In the field of comparative religion, the main world religions are generally classified as Abrahamic (aka Western Asian or Western), Dharmic (aka Indian) or Taoic (aka East Asian or Far Eastern).

Abrahamic or Western Asian religions[edit]

In the study of comparative religion, the category of Abrahamic religions consists of the three monotheistic religions, Christianity, Islam and Judaism, which claim Abraham (Hebrew Avraham אַבְרָהָם ; Arabic Ibrahim إبراهيم ) as a part of their sacred history. Other religions (such as the Bahá'í Faith) that fit this description are sometimes included but are often omitted.[2]

The original belief in the One God of Abraham eventually became present-day Rabbinic Judaism. Christians believe that Christianity is the fulfillment and continuation of the Jewish Old Testament. Christians believe that Jesus (Hebrew Yeshua יֵשׁוּעַ) is the Messiah (Christ) foretold in the Old Testament prophecy, and believe in subsequent New Testament revelations based on the divine authority of Jesus in Christian belief (as the Incarnation of God).
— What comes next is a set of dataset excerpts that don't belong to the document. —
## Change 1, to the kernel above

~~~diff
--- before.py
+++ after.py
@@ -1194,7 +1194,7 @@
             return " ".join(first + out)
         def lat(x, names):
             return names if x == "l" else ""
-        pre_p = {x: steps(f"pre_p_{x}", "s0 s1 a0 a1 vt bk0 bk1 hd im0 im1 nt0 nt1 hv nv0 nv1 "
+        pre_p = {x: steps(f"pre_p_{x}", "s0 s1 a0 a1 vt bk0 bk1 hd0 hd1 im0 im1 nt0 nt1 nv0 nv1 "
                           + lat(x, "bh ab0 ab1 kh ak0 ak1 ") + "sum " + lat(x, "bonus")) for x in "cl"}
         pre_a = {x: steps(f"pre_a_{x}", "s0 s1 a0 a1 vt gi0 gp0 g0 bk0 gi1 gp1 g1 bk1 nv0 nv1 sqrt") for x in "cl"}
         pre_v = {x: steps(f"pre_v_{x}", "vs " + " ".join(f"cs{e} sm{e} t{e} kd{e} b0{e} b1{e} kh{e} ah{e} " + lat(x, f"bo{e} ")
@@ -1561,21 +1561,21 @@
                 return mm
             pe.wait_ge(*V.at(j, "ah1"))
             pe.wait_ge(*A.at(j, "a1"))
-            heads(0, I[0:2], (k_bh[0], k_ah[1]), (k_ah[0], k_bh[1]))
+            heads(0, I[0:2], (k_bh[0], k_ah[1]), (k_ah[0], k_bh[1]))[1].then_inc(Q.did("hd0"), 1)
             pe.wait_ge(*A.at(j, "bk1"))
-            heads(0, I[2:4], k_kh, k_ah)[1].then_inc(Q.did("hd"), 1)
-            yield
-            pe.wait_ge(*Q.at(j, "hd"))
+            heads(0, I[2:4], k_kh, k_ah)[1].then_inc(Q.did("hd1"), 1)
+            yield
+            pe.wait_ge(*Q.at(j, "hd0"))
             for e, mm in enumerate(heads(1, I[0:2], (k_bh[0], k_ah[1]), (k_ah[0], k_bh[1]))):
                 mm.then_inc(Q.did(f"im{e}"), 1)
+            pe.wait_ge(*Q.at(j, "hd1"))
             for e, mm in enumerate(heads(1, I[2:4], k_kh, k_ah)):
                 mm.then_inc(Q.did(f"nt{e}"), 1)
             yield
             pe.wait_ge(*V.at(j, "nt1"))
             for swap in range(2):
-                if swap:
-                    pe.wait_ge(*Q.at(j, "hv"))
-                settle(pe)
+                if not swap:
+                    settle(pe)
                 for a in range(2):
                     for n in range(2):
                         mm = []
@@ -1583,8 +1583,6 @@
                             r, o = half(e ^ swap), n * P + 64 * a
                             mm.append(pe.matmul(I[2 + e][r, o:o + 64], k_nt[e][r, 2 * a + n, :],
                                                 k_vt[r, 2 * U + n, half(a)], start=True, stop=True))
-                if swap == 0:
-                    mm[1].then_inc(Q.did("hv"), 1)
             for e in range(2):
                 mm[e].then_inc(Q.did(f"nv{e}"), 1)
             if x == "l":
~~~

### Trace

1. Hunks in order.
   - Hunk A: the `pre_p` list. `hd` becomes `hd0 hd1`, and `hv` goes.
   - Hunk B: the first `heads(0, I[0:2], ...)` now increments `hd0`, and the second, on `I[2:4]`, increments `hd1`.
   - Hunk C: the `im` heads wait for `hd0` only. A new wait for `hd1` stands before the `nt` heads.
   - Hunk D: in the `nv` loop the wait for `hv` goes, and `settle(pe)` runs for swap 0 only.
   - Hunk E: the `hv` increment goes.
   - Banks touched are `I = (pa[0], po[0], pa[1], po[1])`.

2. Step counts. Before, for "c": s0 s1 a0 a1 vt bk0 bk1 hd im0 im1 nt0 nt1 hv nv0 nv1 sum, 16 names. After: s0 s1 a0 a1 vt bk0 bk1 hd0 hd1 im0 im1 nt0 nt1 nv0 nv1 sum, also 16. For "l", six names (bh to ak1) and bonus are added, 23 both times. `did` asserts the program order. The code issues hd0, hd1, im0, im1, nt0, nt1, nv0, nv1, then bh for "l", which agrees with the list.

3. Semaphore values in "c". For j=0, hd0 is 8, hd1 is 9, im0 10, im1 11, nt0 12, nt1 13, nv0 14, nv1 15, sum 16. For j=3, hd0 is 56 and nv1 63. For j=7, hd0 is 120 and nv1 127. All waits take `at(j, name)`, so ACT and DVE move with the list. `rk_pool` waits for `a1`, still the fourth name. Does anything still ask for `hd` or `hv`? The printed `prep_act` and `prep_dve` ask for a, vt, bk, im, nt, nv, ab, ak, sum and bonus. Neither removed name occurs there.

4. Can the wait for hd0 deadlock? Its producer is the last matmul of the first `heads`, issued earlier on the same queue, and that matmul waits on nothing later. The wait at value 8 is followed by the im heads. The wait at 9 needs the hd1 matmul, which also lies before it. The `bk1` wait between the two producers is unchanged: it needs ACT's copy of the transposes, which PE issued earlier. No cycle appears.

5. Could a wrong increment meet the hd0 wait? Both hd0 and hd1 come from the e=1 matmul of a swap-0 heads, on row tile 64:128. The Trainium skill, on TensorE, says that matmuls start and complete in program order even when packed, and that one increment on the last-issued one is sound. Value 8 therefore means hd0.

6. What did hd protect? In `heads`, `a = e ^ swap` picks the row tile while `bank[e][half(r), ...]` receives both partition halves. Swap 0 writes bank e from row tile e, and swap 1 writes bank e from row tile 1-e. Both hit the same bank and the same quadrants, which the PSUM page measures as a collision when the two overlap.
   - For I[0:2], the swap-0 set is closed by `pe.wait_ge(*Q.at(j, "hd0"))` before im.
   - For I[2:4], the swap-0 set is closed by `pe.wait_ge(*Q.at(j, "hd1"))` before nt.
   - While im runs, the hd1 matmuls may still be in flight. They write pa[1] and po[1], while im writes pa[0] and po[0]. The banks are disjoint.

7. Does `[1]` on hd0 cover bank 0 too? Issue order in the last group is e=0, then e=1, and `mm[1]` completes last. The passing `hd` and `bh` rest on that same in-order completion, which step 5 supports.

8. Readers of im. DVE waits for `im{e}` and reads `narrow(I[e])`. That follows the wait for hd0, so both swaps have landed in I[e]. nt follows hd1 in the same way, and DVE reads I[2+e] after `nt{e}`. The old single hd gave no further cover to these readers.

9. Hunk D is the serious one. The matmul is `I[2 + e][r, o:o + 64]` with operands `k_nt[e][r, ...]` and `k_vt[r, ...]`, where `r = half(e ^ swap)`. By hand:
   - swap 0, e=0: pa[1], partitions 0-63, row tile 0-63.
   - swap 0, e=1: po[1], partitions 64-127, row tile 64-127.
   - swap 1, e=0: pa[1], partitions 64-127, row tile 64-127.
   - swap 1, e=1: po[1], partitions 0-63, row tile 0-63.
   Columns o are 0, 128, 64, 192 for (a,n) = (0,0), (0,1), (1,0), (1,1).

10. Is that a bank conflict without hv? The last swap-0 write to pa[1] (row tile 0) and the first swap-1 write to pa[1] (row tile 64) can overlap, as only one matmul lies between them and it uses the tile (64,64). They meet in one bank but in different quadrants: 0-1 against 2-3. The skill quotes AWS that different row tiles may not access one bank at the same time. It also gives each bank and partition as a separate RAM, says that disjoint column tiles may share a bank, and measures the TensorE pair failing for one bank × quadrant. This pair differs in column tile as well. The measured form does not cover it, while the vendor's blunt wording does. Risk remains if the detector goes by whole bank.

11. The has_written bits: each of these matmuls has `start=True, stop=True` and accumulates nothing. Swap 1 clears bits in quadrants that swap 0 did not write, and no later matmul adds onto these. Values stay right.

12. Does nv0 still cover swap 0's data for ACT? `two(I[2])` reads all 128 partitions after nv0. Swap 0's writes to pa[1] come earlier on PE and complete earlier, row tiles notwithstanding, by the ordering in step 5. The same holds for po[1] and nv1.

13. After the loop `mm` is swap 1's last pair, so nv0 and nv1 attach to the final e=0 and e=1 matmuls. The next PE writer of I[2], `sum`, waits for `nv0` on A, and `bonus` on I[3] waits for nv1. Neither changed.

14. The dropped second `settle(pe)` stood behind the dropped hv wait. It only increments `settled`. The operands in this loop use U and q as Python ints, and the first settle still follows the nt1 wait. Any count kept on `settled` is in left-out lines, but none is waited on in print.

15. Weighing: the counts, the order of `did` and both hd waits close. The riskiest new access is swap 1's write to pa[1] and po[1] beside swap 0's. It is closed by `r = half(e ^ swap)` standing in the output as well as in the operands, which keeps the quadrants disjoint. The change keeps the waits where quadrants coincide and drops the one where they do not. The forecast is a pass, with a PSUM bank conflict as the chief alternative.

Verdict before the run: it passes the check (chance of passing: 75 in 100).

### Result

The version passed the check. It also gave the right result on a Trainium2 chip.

Islam believes the present Christian and Jewish scriptures have been corrupted over time and are no longer the original divine revelations as given to Moses, Jesus, and other prophets. For Muslims, the Qur'an is the final, complete revelation from God (Arabic الله Allah), who believe it to have been revealed to Muhammad, who is believed by Muslims to be the final prophet of Islam.

Christianity and Judaism are two closely related Abrahamic religions that in some ways parallel each other and in other ways diverge in theology and practice.

The historical interaction of Islam and Judaism started in the 7th century CE with the origin and spread of Islam. There are many common aspects between Islam and Judaism, and as Islam developed, it gradually became the major religion closest to Judaism. As opposed to Christianity, which originated from interaction between ancient Greek and Hebrew cultures, Judaism is very similar to Islam in its fundamental religious outlook, structure, jurisprudence and practice.[3] There are many traditions within Islam originating from traditions within the Hebrew Bible or from post-biblical Jewish traditions. These practices are known collectively as the Isra'iliyat.[4]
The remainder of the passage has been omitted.